Billing is managed at the account level, however tags can be associated with buckets to align charging to business units. The use of tags is entirely freeform and not interpreted in any way by S3, therefore the account owner is responsible for ensuring that billing maps to data owners within a single account.

Encryption

In the previous post we talked about the security aspects of controlling access to data. S3 provides two other additional features to ensure data is protected for access only by authorised parties – data-at-rest encryption and encryption of data-in-flight.

Data at rest within S3 can be encrypted using either Server-side encryption (SSE) or Client-side encryption.

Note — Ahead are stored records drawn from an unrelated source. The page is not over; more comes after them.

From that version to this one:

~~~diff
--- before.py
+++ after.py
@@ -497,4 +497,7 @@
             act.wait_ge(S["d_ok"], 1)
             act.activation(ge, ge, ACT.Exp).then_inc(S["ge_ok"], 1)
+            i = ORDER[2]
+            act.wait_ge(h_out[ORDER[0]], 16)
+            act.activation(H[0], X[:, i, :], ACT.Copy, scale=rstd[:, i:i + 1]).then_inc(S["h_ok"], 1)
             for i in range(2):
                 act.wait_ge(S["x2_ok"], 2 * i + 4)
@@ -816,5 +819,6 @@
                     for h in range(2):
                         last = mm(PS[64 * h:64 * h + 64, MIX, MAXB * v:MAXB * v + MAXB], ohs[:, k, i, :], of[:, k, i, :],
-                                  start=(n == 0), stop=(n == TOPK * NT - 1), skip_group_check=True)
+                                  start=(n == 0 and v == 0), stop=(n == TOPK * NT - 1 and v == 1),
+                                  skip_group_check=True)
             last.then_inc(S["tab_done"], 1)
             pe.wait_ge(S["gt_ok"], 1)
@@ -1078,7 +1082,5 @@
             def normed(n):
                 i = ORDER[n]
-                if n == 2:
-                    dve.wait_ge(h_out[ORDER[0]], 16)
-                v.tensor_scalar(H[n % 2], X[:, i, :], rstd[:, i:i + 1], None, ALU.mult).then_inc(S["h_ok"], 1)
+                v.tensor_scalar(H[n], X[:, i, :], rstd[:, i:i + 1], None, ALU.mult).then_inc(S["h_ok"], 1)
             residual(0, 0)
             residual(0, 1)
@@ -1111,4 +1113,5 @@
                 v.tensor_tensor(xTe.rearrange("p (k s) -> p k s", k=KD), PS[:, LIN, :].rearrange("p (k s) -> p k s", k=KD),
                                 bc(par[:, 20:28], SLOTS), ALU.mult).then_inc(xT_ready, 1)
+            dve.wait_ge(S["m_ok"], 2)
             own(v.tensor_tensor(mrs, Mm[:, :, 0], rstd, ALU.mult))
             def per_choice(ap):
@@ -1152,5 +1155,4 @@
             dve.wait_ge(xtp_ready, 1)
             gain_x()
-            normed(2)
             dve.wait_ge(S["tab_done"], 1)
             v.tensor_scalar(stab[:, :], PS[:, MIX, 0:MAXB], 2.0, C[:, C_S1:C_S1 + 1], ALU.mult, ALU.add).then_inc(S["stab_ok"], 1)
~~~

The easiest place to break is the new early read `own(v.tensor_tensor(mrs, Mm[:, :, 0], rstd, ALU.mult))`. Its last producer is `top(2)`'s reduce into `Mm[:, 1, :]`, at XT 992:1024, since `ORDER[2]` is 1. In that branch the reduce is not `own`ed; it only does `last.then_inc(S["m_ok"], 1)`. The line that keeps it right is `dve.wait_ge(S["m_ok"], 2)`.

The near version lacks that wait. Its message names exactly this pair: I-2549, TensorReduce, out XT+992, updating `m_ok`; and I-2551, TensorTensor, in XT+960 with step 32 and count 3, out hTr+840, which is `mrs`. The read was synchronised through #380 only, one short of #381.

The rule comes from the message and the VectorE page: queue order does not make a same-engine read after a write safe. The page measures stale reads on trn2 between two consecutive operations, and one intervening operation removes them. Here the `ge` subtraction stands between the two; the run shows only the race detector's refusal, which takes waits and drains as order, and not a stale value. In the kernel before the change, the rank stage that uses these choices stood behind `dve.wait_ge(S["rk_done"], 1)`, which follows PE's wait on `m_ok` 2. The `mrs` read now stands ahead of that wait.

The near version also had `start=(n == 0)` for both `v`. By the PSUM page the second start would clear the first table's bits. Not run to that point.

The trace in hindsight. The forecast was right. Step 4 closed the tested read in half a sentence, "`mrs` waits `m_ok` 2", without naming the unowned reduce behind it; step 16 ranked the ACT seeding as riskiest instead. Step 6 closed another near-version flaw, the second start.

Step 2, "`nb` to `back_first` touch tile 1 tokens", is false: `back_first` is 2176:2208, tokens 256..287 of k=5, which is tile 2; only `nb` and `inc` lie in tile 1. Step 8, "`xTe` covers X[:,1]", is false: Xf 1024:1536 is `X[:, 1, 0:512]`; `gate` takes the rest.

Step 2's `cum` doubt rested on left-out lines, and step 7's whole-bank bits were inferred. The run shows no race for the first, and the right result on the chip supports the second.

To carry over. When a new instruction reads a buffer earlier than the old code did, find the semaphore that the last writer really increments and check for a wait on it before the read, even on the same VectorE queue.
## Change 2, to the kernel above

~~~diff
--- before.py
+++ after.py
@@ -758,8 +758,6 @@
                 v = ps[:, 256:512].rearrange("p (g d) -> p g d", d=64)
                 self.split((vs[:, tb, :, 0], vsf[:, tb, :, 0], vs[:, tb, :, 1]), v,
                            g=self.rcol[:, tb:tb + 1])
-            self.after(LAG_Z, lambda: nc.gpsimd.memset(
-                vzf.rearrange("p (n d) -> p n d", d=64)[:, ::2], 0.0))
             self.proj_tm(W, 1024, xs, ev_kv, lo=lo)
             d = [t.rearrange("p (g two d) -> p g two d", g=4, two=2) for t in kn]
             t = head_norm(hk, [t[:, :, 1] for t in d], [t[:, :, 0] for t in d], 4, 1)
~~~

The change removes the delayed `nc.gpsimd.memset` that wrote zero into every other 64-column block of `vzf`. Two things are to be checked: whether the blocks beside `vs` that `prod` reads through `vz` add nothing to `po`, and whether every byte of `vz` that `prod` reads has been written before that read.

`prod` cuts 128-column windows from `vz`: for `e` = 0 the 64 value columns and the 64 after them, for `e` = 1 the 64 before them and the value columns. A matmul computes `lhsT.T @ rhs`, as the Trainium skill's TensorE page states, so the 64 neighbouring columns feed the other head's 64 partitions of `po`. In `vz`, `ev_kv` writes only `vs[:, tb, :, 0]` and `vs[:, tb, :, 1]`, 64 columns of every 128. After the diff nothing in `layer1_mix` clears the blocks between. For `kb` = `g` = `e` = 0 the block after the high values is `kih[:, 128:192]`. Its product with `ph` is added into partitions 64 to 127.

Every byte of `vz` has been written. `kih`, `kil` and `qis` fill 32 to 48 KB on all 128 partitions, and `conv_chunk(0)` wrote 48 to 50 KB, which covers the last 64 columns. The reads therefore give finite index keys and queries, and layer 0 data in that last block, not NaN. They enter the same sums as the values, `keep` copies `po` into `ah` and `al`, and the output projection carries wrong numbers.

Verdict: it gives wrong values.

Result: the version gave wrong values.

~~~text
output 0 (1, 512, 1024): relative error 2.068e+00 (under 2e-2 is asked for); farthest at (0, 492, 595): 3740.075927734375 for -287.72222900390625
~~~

Server-side encryption provides three options to the user; encryption using S3 managed keys (known as SSE-S3), encryption with keys stored in S3’s key management service (KMS), known as SSE-KMS and encryption using customer-provided keys (SSE-C). In all three options, AWS manages the encryption process, however each provides different levels of protection. SSE-KMS, for example provides more detailed audit tracking and permissions to control the use of keys. SSE-C takes key management away from AWS, putting responsibility into the hands of the user, including ensuring that keys are properly managed and stored.

It’s important to note that when using the S3 REST API, the user is responsible for the encryption process when looking after their own key management (SSE-C). However, encryption using SSE-S3 or SSE-KMS can be specified in the request header on a PUT (save) request. AWS also provides the option to use an encryption client in the SDKs for Java, Ruby and .NET that take away some of the overhead of the encryption process.

Client-side encryption provides two options and requires the user to encrypt data before sending it to AWS. This can be achieved using AWS KMS managed keys, in which case the client only needs to use the KMS master key. Alternatively, data can be encrypted by the client before sending to S3.

Data in flight is protected using SSL when storing and retrieving content via the API. However, when using S3 as a website endpoint, HTTPS isn’t supported and customer have to use CloudFront.

Summary

From the features described in this post, we can see that the API offers some advanced features that enable data protection, data management and efficiency. Most of these features can be implemented by object storage vendors in a way that extends the capability of the features (e.g. multiple storage tiers, synchronous replication, de-duplication and compression) without compromising on the underlying standards of S3. This highlights two important factors about S3 compatibility; first that vendors should be supporting all the features in their entirety and second, that with 100% compatibility, vendors have the ability to extend the API providing a superset of functions that can’t be achieved with a purely public cloud deployment.